Cerise sur le gâteau, le choix absurde de porter Rose Christiane Ossouka à l’Hôtel de ville de la capitale, a laissé un goût amer auprès de bien de militants et même d’une frange d’électeurs non-PDG qui pensent que leurs choix n’ont pas été respectés et donc que le parti au pouvoir se contrefiche du suffrage du peuple.

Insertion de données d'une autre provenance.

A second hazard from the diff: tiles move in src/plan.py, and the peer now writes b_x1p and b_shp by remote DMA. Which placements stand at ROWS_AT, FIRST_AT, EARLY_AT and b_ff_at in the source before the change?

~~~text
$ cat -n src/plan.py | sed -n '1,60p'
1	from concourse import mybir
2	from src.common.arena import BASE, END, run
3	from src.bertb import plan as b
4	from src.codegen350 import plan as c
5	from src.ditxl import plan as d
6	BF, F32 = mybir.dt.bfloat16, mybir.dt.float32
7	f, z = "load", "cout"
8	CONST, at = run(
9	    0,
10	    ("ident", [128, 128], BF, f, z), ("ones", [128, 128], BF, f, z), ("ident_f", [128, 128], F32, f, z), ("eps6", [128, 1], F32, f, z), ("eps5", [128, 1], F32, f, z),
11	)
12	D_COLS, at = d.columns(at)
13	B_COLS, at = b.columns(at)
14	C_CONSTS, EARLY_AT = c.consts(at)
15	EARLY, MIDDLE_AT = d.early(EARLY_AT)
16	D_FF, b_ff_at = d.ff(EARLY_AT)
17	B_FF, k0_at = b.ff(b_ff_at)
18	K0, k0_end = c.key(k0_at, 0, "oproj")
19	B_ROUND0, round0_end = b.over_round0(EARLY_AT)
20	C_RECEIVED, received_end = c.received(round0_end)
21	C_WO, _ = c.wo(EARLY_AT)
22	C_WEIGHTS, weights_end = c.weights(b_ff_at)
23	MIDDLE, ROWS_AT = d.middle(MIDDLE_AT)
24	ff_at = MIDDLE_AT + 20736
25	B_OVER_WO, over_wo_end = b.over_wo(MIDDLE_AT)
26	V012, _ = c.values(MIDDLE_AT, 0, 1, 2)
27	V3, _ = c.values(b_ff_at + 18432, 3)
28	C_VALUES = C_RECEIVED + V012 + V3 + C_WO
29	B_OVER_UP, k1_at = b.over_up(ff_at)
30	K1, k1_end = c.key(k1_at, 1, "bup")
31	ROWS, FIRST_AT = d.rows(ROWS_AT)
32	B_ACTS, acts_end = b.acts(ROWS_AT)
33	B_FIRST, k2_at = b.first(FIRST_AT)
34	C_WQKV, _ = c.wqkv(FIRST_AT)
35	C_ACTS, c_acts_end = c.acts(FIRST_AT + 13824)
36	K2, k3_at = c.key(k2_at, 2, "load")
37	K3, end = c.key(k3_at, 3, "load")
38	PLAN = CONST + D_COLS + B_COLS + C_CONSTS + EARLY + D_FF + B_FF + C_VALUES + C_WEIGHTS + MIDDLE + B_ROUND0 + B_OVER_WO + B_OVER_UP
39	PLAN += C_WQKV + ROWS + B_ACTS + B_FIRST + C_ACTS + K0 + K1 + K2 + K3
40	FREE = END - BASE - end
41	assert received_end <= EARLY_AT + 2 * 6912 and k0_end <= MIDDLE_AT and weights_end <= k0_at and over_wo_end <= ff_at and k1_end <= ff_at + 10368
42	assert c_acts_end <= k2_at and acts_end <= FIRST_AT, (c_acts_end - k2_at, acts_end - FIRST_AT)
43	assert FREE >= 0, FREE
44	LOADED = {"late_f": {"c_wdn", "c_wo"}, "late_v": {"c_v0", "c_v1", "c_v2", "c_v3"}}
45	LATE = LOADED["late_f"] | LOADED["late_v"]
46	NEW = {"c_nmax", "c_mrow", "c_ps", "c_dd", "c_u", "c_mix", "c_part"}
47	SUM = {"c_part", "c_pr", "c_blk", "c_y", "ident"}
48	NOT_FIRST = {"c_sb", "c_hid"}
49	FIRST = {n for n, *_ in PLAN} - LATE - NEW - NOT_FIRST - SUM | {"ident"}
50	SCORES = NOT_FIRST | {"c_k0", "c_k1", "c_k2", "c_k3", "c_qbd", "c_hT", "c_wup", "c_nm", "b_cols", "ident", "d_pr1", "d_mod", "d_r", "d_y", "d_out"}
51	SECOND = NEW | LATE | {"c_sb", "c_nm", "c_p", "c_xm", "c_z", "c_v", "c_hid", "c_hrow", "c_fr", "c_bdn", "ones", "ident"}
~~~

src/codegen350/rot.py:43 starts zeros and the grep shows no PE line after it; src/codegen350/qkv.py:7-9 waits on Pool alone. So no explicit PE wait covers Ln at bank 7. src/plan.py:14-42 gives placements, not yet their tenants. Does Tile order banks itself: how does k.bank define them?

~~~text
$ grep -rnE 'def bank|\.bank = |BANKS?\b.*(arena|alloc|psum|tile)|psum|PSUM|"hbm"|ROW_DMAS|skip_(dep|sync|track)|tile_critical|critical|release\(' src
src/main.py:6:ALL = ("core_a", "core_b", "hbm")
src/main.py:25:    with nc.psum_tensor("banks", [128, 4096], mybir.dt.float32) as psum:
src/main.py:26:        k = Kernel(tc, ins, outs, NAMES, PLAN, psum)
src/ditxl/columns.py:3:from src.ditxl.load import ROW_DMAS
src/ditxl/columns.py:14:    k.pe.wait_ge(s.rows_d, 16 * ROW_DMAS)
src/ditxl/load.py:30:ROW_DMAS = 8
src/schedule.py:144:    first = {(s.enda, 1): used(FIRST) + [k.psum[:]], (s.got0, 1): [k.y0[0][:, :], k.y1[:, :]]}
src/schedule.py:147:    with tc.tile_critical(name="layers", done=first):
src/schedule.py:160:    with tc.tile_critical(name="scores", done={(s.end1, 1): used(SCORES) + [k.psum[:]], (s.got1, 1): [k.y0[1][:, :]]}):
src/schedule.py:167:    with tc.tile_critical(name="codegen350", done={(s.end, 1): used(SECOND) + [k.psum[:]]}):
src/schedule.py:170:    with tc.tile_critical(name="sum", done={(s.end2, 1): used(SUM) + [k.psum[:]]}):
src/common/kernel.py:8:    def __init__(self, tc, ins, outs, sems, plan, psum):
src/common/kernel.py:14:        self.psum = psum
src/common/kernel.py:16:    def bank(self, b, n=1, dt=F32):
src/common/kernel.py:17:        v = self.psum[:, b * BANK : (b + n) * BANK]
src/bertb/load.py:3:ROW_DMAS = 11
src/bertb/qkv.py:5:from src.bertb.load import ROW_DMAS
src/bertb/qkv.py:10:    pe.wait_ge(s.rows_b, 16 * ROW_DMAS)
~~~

Barro Chambrier a beau se la jouer gentlemen et fairplay, il n’en a pas moins souffert en son fort intérieur et des membres de son entourage ne cachent pas leur déception. Par ailleurs, sur le plan national, comment peut-on expliquer qu’avec un plus grand nombre de conseillers, le PDG a perdu la présidence de certains Conseils départementaux et municipaux ? Cela ne reflète-t-il finalement pas l’idée d’un malaise ? Ce qui est sûr c’est qu’il n’y a pas de fumé sans feu. Si l’on parle de plus en plus de malaise, c’est qu’il y a bien quelque chose qui, assurément, n’a pas marché et qui bloque le fonctionnement de cette formation politique.

Autrement dit, les dirigeants qui, dans leurs diverses interventions et déclarations, soutiennent que tout va pour le mieux dans le meilleur des mondes, devraient également essayer de revoir leur méthodologie. Il ne s’agit ni plus ni moins que de redonner vie et envie à leurs militants de se sentir concernés par la vie et les vrais intérêts du parti. Au demeurant, avec la Lapalissade qui rappelle que 2016 c’est aujourd’hui, on devrait se souvenir de l’adage qui stipule que «Qui veut aller loin ménage sa monture» et d’un autre qui précise que «seuls les imbéciles ne changent pas d’avis».